Task input below:
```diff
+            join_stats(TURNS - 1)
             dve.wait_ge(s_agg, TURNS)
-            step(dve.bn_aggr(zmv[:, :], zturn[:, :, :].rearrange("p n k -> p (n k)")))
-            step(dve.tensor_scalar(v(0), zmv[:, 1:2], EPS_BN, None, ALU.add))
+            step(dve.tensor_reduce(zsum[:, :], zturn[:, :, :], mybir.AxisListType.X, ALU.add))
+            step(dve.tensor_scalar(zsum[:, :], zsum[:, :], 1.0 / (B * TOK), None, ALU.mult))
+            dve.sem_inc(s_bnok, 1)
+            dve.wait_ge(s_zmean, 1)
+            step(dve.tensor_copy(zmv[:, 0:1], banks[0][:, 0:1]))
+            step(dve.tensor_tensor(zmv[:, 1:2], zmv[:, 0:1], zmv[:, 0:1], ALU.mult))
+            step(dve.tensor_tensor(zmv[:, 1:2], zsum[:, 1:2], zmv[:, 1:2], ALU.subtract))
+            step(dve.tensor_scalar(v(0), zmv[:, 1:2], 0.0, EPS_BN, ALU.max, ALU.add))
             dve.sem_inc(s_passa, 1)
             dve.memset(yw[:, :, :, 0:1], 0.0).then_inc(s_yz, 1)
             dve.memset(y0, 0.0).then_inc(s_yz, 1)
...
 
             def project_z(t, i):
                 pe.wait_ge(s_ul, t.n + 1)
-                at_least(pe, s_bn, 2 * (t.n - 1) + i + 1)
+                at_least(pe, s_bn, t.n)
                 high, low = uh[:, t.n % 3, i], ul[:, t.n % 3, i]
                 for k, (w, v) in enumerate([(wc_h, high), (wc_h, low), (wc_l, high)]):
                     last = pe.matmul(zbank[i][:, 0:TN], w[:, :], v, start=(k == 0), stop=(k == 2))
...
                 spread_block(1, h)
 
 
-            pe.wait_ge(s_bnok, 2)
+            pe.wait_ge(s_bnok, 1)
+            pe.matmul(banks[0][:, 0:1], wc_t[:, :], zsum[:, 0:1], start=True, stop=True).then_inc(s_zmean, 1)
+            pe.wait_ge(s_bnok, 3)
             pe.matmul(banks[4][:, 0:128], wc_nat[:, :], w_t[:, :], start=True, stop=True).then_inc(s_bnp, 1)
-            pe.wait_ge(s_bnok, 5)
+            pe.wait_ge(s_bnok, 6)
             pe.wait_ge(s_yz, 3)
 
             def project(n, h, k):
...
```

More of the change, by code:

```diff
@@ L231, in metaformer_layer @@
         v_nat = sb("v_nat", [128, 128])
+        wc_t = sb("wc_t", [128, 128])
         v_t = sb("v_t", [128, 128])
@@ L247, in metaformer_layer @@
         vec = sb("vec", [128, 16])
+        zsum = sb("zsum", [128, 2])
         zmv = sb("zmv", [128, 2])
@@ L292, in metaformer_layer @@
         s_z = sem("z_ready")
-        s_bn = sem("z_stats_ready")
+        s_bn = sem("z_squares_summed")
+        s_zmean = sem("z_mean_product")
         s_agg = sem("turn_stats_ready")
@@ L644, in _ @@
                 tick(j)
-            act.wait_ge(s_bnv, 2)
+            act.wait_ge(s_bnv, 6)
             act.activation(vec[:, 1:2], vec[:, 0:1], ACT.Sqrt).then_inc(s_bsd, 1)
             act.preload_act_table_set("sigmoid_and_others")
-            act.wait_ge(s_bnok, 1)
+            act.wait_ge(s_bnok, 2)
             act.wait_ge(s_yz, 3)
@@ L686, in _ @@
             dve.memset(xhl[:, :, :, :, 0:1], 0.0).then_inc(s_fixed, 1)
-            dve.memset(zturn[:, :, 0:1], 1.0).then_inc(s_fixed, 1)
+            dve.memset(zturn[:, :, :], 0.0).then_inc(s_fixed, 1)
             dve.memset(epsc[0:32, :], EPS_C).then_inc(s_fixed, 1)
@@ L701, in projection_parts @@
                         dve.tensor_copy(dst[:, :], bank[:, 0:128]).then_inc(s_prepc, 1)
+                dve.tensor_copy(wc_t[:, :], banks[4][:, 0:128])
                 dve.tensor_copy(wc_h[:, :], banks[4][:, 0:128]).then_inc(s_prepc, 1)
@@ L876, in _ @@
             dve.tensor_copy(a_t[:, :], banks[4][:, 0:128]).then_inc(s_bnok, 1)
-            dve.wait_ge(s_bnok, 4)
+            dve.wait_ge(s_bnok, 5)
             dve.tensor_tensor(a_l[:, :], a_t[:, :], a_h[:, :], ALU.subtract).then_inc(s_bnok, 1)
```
End of Task input.
### Exercise brief
Write the listing out again in full, exactly as it stands above.

### Exercise result
```diff
+            join_stats(TURNS - 1)
             dve.wait_ge(s_agg, TURNS)
-            step(dve.bn_aggr(zmv[:, :], zturn[:, :, :].rearrange("p n k -> p (n k)")))
-            step(dve.tensor_scalar(v(0), zmv[:, 1:2], EPS_BN, None, ALU.add))
+            step(dve.tensor_reduce(zsum[:, :], zturn[:, :, :], mybir.AxisListType.X, ALU.add))
+            step(dve.tensor_scalar(zsum[:, :], zsum[:, :], 1.0 / (B * TOK), None, ALU.mult))
+            dve.sem_inc(s_bnok, 1)
+            dve.wait_ge(s_zmean, 1)
+            step(dve.tensor_copy(zmv[:, 0:1], banks[0][:, 0:1]))
+            step(dve.tensor_tensor(zmv[:, 1:2], zmv[:, 0:1], zmv[:, 0:1], ALU.mult))
+            step(dve.tensor_tensor(zmv[:, 1:2], zsum[:, 1:2], zmv[:, 1:2], ALU.subtract))
+            step(dve.tensor_scalar(v(0), zmv[:, 1:2], 0.0, EPS_BN, ALU.max, ALU.add))
             dve.sem_inc(s_passa, 1)
             dve.memset(yw[:, :, :, 0:1], 0.0).then_inc(s_yz, 1)
             dve.memset(y0, 0.0).then_inc(s_yz, 1)
...
 
             def project_z(t, i):
                 pe.wait_ge(s_ul, t.n + 1)
-                at_least(pe, s_bn, 2 * (t.n - 1) + i + 1)
+                at_least(pe, s_bn, t.n)
                 high, low = uh[:, t.n % 3, i], ul[:, t.n % 3, i]
                 for k, (w, v) in enumerate([(wc_h, high), (wc_h, low), (wc_l, high)]):
                     last = pe.matmul(zbank[i][:, 0:TN], w[:, :], v, start=(k == 0), stop=(k == 2))
...
                 spread_block(1, h)
 
 
-            pe.wait_ge(s_bnok, 2)
+            pe.wait_ge(s_bnok, 1)
+            pe.matmul(banks[0][:, 0:1], wc_t[:, :], zsum[:, 0:1], start=True, stop=True).then_inc(s_zmean, 1)
+            pe.wait_ge(s_bnok, 3)
             pe.matmul(banks[4][:, 0:128], wc_nat[:, :], w_t[:, :], start=True, stop=True).then_inc(s_bnp, 1)
-            pe.wait_ge(s_bnok, 5)
+            pe.wait_ge(s_bnok, 6)
             pe.wait_ge(s_yz, 3)
 
             def project(n, h, k):
...
```

More of the change, by code:

```diff
@@ L231, in metaformer_layer @@
         v_nat = sb("v_nat", [128, 128])
+        wc_t = sb("wc_t", [128, 128])
         v_t = sb("v_t", [128, 128])
@@ L247, in metaformer_layer @@
         vec = sb("vec", [128, 16])
+        zsum = sb("zsum", [128, 2])
         zmv = sb("zmv", [128, 2])
@@ L292, in metaformer_layer @@
         s_z = sem("z_ready")
-        s_bn = sem("z_stats_ready")
+        s_bn = sem("z_squares_summed")
+        s_zmean = sem("z_mean_product")
         s_agg = sem("turn_stats_ready")
@@ L644, in _ @@
                 tick(j)
-            act.wait_ge(s_bnv, 2)
+            act.wait_ge(s_bnv, 6)
             act.activation(vec[:, 1:2], vec[:, 0:1], ACT.Sqrt).then_inc(s_bsd, 1)
             act.preload_act_table_set("sigmoid_and_others")
-            act.wait_ge(s_bnok, 1)
+            act.wait_ge(s_bnok, 2)
             act.wait_ge(s_yz, 3)
@@ L686, in _ @@
             dve.memset(xhl[:, :, :, :, 0:1], 0.0).then_inc(s_fixed, 1)
-            dve.memset(zturn[:, :, 0:1], 1.0).then_inc(s_fixed, 1)
+            dve.memset(zturn[:, :, :], 0.0).then_inc(s_fixed, 1)
             dve.memset(epsc[0:32, :], EPS_C).then_inc(s_fixed, 1)
@@ L701, in projection_parts @@
                         dve.tensor_copy(dst[:, :], bank[:, 0:128]).then_inc(s_prepc, 1)
+                dve.tensor_copy(wc_t[:, :], banks[4][:, 0:128])
                 dve.tensor_copy(wc_h[:, :], banks[4][:, 0:128]).then_inc(s_prepc, 1)
@@ L876, in _ @@
             dve.tensor_copy(a_t[:, :], banks[4][:, 0:128]).then_inc(s_bnok, 1)
-            dve.wait_ge(s_bnok, 4)
+            dve.wait_ge(s_bnok, 5)
             dve.tensor_tensor(a_l[:, :], a_t[:, :], a_h[:, :], ALU.subtract).then_inc(s_bnok, 1)
```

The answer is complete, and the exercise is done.